Un bebé también puede traer tristeza

Cuando estaba embarazada de mi primer bebé, todo el mundo me decía que al dar a luz sentiría una gran felicidad. Pero la realidad, en mi caso —y en el caso de 1 de cada 10 madres— fue diferente.

Me sentí feliz cuando vi al bebé por primera vez, pero esa felicidad se esfumó una semana después de haber regresado a la casa.

Me sentía sola, aunque mi mamá llegó de El Salvador para ayudarme. Los sentimientos de desesperación me inundaban cuando la niña lloraba. Me enfurecía que el papá de mi hija estuviera bien y que yo era la única cuyo cuerpo había sido utilizado para crear esa nueva vida.
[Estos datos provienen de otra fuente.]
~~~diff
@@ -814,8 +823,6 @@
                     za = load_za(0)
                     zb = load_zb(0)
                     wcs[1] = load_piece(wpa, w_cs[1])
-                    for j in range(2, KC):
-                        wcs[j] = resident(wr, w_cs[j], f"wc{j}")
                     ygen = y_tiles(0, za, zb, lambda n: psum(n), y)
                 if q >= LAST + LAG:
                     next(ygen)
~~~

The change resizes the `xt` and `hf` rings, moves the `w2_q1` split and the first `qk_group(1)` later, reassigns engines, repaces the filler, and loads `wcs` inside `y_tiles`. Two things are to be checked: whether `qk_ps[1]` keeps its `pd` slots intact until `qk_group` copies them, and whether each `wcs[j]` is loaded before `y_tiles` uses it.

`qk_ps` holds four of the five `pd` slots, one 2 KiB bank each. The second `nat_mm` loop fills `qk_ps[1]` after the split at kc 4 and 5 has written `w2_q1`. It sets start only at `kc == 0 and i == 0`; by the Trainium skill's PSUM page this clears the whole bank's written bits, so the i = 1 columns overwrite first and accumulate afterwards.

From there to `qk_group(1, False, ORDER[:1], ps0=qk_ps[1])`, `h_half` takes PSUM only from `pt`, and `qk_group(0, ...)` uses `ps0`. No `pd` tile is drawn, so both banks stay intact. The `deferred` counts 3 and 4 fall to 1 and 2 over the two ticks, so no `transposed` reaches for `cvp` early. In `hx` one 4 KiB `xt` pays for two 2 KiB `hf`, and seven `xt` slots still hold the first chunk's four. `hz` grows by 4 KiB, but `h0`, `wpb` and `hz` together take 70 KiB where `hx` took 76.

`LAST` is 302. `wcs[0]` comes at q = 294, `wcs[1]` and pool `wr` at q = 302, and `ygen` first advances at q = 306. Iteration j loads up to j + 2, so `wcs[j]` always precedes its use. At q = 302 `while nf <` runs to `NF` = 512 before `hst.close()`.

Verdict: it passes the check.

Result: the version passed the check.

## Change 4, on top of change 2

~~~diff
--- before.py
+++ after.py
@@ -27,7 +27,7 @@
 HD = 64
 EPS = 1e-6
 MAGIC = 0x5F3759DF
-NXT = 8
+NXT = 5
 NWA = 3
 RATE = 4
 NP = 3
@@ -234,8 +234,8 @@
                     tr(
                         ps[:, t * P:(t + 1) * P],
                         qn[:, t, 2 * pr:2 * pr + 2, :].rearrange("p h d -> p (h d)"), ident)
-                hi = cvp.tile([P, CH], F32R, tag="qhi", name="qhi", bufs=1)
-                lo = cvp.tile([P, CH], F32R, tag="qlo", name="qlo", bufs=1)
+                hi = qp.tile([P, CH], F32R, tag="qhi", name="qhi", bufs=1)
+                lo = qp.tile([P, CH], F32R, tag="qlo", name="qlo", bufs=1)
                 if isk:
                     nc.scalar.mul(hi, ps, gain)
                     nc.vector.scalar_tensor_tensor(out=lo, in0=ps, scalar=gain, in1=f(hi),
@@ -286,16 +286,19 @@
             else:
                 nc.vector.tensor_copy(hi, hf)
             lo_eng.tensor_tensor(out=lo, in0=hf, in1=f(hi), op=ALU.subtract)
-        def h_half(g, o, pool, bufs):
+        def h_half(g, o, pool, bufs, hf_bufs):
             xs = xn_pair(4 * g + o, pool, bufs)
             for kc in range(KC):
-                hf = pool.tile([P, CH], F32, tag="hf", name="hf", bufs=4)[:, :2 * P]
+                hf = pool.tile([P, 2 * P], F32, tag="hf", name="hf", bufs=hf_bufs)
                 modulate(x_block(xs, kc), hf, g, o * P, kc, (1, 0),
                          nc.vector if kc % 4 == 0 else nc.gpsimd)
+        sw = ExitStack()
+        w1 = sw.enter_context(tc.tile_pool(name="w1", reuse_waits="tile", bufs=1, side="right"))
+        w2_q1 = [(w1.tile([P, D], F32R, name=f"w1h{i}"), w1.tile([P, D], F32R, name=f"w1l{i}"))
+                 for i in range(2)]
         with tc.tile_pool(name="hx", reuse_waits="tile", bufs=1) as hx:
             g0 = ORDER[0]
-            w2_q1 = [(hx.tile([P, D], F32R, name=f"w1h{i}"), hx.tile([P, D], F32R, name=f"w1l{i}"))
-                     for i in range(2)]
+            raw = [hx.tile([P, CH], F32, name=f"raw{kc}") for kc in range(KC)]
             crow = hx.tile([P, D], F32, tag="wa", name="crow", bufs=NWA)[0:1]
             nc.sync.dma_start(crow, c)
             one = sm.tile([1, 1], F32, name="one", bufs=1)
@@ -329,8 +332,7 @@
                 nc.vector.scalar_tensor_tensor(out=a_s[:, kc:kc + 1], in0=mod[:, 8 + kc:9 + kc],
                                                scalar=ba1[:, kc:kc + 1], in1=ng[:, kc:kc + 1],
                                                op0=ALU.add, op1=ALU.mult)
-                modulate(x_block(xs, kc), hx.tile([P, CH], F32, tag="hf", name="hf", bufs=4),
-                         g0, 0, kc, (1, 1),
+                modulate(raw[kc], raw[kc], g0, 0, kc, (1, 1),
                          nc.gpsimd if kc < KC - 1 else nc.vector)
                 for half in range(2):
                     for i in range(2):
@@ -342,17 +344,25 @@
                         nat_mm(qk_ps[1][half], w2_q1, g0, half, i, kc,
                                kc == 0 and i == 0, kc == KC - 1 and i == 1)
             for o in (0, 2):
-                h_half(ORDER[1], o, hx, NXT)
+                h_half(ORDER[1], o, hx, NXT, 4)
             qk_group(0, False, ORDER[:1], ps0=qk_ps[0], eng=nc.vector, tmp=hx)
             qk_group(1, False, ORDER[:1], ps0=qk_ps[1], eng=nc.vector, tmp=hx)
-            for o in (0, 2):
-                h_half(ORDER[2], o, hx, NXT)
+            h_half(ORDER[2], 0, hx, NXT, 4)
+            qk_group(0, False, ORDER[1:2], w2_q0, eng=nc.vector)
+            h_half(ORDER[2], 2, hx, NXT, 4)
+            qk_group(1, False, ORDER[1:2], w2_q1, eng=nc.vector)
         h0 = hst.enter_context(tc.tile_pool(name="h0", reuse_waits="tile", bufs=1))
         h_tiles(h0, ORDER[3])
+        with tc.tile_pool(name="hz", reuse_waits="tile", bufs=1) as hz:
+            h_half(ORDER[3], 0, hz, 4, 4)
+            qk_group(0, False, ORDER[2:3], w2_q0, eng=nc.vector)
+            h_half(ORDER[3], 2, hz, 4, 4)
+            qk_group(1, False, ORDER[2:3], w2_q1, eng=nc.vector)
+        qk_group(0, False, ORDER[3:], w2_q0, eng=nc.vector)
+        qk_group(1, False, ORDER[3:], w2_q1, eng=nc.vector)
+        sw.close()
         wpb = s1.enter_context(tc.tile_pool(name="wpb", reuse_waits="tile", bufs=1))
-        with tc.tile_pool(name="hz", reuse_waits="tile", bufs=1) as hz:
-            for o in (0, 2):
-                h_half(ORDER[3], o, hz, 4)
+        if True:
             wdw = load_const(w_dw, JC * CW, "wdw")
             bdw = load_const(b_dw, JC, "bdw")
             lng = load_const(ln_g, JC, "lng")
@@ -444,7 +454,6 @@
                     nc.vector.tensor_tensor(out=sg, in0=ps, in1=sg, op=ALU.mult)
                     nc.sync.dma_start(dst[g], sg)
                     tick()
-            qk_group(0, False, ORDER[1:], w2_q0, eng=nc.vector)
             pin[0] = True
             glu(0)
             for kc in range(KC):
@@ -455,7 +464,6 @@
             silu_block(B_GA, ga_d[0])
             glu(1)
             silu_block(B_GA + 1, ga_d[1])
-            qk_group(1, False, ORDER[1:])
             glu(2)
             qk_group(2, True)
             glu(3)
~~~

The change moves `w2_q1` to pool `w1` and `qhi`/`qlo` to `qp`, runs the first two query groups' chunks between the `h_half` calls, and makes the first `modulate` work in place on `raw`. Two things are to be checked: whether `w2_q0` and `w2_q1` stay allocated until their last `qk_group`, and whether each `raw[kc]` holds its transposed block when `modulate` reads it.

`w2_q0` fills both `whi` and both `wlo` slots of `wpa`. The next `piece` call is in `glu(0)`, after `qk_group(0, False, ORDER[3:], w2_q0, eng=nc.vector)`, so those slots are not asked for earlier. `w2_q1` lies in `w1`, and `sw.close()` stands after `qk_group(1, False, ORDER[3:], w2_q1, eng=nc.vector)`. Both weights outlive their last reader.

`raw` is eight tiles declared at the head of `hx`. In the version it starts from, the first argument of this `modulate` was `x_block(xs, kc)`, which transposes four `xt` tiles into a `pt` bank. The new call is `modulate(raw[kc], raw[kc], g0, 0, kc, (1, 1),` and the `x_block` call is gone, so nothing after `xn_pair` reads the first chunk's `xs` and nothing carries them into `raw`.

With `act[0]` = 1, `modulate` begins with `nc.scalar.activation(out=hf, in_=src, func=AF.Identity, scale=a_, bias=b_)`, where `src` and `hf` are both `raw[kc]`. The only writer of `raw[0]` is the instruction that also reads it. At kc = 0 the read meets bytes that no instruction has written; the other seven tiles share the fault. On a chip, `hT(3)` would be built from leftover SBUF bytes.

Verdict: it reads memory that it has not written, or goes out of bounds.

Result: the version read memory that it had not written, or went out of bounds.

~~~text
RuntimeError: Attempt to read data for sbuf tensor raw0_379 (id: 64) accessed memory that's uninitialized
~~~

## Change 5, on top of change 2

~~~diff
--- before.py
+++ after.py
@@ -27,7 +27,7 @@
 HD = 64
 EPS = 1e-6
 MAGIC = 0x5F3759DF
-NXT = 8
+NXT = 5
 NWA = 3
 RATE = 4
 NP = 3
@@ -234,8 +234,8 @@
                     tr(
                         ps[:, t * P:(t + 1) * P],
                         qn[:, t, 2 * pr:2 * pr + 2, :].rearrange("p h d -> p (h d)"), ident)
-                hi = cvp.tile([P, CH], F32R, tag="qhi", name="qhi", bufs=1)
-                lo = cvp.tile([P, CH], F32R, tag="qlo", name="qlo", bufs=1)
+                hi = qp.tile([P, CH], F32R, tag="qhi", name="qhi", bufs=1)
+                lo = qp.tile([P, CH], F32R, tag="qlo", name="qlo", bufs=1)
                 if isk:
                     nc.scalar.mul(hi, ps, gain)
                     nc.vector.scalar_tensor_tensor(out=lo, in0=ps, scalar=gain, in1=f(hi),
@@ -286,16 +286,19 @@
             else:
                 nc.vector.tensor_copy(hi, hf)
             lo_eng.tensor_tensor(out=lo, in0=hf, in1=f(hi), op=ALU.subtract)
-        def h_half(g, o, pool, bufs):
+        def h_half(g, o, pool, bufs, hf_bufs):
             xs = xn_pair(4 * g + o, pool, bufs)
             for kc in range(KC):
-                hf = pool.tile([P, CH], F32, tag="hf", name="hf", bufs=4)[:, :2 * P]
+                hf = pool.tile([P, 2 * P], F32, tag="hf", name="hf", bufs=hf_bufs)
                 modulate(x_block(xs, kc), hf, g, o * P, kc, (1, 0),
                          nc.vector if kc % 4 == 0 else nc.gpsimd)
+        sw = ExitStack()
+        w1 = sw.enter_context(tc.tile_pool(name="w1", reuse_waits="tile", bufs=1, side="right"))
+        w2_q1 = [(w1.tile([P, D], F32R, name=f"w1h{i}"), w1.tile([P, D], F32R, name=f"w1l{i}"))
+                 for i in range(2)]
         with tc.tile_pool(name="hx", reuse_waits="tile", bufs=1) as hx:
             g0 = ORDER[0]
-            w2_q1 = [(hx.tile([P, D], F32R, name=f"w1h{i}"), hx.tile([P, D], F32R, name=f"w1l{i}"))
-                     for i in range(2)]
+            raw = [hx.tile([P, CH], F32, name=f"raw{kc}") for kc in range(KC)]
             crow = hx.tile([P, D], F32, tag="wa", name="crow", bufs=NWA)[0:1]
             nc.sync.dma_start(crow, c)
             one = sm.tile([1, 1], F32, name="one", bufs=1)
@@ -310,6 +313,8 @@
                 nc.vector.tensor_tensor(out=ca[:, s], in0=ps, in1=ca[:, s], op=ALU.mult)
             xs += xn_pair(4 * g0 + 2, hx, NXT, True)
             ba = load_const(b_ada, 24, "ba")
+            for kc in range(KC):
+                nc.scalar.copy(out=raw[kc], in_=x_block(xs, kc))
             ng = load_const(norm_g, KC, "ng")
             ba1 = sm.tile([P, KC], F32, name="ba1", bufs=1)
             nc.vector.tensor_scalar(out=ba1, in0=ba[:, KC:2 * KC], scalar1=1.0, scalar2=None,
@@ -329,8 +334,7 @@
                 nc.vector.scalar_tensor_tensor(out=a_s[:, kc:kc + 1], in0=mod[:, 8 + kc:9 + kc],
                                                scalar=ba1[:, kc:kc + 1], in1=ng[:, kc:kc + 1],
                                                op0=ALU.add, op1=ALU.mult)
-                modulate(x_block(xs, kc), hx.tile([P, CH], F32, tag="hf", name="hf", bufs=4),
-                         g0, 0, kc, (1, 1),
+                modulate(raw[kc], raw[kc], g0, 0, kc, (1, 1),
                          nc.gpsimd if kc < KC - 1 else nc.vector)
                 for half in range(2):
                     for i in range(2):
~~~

Por momentos me sentaba en la cama con la niña llorando frente a mí y no podía responder. Al ver mi estado, mi mamá reaccionaba rápidamente y se iba a caminar con la bebé. Cuando ambas regresaban, mi trance o inhabilidad ya había pasado, aún me sentía cansada y adolorida.

Recuerdo que los primeros tres meses fueron los peores. El constante reclamo por la leche materna me agobiaba de vez en cuando, pero por suerte tenía apoyo de mis familiares.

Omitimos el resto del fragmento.